• _Provided data_
┄┄┄┄┄┄

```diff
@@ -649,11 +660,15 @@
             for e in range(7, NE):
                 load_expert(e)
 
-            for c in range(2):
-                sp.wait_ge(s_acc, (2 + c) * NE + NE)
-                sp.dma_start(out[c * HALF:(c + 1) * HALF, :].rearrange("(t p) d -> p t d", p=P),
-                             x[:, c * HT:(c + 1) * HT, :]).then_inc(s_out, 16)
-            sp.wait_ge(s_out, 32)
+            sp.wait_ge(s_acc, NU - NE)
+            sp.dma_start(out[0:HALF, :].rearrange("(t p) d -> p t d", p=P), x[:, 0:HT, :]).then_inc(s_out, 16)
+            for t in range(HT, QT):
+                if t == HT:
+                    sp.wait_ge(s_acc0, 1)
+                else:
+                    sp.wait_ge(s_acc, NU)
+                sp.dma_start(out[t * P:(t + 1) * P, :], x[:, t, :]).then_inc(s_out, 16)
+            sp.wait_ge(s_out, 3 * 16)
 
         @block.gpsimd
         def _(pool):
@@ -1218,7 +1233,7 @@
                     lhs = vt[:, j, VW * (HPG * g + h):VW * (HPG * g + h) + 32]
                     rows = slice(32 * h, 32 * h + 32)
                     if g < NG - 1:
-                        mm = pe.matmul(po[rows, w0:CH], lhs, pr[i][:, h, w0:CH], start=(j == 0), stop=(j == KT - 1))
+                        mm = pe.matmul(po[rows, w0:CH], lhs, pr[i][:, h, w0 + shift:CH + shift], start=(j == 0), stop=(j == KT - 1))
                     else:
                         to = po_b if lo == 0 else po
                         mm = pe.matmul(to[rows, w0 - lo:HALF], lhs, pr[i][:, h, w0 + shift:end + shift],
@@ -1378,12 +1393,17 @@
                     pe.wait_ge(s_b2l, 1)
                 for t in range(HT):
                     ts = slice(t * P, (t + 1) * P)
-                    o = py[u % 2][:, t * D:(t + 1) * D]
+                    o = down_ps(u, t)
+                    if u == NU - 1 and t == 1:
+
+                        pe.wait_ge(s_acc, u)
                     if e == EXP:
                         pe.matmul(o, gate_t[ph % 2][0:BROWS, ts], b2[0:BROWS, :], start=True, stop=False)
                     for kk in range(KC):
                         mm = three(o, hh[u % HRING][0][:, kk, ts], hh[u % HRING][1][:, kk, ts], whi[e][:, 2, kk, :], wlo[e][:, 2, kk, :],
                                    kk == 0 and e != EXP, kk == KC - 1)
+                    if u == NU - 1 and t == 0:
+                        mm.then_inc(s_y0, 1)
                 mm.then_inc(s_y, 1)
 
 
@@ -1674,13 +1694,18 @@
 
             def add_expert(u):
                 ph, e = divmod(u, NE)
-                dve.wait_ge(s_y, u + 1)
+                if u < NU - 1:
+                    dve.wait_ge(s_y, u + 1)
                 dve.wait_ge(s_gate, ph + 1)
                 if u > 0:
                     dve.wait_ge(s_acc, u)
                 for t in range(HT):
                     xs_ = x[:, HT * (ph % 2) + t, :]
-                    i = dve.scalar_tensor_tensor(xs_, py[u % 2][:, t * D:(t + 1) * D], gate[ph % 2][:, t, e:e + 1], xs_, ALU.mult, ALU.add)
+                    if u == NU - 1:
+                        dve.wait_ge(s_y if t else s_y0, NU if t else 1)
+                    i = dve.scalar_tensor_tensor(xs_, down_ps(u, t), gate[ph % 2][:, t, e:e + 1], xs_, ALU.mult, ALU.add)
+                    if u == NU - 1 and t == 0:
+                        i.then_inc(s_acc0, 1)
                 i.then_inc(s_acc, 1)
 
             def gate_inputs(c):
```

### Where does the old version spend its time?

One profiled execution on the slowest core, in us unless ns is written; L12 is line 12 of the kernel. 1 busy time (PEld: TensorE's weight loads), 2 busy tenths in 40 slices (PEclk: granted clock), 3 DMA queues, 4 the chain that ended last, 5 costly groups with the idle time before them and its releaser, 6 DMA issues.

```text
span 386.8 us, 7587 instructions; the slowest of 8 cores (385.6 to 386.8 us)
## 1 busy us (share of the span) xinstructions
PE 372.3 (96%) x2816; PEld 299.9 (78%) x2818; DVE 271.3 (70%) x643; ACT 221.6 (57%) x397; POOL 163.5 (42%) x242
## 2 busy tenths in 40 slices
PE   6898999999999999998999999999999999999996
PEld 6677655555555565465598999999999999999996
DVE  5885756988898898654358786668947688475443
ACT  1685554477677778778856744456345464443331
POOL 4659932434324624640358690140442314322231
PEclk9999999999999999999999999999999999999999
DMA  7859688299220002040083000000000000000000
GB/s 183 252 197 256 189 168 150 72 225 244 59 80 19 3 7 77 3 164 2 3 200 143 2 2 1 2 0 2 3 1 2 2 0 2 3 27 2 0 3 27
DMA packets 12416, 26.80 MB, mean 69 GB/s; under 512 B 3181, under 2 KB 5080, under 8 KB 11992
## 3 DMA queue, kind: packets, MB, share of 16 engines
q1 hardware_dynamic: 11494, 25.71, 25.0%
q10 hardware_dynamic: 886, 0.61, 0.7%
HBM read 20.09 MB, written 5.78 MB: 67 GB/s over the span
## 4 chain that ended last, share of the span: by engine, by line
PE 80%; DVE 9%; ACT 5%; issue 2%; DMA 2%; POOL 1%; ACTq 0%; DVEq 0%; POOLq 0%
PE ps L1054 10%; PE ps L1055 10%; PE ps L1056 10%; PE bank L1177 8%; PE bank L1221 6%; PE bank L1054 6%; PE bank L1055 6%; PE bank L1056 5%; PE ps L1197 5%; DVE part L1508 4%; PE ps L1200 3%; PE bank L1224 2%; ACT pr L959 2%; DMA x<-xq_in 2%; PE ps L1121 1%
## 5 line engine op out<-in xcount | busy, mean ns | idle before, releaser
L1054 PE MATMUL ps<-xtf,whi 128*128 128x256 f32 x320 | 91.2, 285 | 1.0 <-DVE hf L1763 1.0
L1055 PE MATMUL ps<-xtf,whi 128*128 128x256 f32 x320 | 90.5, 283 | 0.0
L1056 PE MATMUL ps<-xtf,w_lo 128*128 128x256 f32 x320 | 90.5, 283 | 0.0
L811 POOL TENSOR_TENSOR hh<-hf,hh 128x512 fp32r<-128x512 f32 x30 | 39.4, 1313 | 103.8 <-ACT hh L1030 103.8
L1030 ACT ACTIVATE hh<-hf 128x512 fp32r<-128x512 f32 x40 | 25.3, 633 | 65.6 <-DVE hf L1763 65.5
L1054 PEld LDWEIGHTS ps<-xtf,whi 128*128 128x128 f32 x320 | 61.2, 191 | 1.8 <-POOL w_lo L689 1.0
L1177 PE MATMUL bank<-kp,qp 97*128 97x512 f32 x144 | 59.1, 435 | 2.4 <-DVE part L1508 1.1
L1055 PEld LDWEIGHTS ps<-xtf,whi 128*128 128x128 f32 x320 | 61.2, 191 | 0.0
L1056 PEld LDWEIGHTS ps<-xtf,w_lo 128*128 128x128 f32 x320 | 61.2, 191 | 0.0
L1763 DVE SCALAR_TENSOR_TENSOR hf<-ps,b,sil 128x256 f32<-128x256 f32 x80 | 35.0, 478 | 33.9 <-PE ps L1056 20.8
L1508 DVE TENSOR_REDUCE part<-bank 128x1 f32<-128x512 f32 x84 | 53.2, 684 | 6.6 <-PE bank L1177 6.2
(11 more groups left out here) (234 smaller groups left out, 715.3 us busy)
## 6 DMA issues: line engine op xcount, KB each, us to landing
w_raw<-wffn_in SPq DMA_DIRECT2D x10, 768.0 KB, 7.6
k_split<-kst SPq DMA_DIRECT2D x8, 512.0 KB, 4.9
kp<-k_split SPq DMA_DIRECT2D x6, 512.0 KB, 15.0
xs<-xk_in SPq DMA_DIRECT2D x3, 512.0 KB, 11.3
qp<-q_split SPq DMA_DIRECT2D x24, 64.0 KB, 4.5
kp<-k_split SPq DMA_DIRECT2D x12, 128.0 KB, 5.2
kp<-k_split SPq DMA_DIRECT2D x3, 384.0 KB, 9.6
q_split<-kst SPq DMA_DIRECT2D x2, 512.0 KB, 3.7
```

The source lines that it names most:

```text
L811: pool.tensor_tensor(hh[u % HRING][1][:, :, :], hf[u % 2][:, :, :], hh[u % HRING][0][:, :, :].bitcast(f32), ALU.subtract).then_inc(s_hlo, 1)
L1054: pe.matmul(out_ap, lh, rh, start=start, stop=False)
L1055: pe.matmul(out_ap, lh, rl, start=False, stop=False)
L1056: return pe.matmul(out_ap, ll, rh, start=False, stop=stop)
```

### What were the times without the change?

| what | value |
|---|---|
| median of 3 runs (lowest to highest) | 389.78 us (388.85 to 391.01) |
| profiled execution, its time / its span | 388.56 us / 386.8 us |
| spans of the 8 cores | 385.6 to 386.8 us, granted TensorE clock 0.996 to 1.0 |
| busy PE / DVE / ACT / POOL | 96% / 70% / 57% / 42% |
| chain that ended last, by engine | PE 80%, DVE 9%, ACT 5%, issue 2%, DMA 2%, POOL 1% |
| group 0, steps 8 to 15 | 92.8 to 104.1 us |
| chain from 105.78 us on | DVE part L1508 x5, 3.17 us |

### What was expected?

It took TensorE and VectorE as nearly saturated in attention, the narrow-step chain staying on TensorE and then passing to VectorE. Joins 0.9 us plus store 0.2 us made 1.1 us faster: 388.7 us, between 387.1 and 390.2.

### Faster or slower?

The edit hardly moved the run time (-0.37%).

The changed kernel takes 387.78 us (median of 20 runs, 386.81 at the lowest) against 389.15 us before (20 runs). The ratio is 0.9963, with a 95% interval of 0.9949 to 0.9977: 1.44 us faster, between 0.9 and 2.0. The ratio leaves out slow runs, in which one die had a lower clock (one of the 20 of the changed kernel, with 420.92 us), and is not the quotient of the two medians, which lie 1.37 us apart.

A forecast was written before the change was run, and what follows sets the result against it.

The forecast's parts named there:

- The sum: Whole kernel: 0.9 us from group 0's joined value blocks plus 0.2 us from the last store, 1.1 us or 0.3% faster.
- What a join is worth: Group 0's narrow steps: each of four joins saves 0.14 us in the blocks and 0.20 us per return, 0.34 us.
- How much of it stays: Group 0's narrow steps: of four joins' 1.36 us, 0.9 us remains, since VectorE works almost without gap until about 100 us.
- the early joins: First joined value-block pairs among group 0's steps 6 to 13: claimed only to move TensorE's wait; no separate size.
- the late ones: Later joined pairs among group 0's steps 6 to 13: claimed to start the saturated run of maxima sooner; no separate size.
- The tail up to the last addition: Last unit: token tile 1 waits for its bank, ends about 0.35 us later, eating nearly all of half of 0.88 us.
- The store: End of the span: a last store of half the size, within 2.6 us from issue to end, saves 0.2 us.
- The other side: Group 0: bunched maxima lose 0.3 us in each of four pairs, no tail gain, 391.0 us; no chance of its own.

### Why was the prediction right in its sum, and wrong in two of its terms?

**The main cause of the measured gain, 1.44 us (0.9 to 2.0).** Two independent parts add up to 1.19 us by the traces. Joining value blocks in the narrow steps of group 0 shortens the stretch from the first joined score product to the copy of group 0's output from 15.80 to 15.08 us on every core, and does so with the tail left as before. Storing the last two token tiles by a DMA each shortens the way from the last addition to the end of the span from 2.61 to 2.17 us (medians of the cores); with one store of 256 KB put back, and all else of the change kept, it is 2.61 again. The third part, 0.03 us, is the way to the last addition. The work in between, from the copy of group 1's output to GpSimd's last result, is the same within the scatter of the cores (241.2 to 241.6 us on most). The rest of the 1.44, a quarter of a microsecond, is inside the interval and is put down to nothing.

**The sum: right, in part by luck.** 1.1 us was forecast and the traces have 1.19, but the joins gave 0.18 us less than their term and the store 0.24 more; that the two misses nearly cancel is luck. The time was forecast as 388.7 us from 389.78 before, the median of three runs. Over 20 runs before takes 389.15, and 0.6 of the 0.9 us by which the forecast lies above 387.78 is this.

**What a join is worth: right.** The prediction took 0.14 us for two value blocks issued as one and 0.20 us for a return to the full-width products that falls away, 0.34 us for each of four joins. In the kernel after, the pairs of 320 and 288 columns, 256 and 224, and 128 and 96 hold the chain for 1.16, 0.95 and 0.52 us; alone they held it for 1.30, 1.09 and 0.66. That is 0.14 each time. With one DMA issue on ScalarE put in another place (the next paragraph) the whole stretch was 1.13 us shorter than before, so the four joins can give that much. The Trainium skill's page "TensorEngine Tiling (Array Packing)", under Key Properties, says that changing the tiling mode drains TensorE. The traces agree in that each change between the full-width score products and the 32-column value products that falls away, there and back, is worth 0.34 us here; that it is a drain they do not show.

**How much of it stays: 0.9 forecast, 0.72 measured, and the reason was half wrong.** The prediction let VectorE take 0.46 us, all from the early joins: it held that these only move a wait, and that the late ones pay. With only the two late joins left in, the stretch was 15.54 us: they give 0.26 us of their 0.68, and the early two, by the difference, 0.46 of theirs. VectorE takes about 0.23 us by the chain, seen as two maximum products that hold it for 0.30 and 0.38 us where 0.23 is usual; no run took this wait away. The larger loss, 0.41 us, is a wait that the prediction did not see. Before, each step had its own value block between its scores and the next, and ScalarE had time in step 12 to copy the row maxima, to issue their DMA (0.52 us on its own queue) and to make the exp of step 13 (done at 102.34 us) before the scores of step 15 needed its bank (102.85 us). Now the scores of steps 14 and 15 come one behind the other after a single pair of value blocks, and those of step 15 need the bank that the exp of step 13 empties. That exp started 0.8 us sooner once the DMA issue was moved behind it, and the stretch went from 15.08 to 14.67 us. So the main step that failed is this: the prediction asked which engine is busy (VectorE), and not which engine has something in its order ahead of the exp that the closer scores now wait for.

┄┄┄┄┄┄

• _Directions_
Please show every line above that includes the word "slowest".

• _Reply to the task_
One profiled execution on the slowest core, in us unless ns is written; L12 is line 12 of the kernel. 1 busy time (PEld: TensorE's weight loads), 2 busy tenths in 40 slices (PEclk: granted clock), 3 DMA queues, 4 the chain that ended last, 5 costly groups with the idle time before them and its releaser, 6 DMA issues.
span 386.8 us, 7587 instructions; the slowest of 8 cores (385.6 to 386.8 us)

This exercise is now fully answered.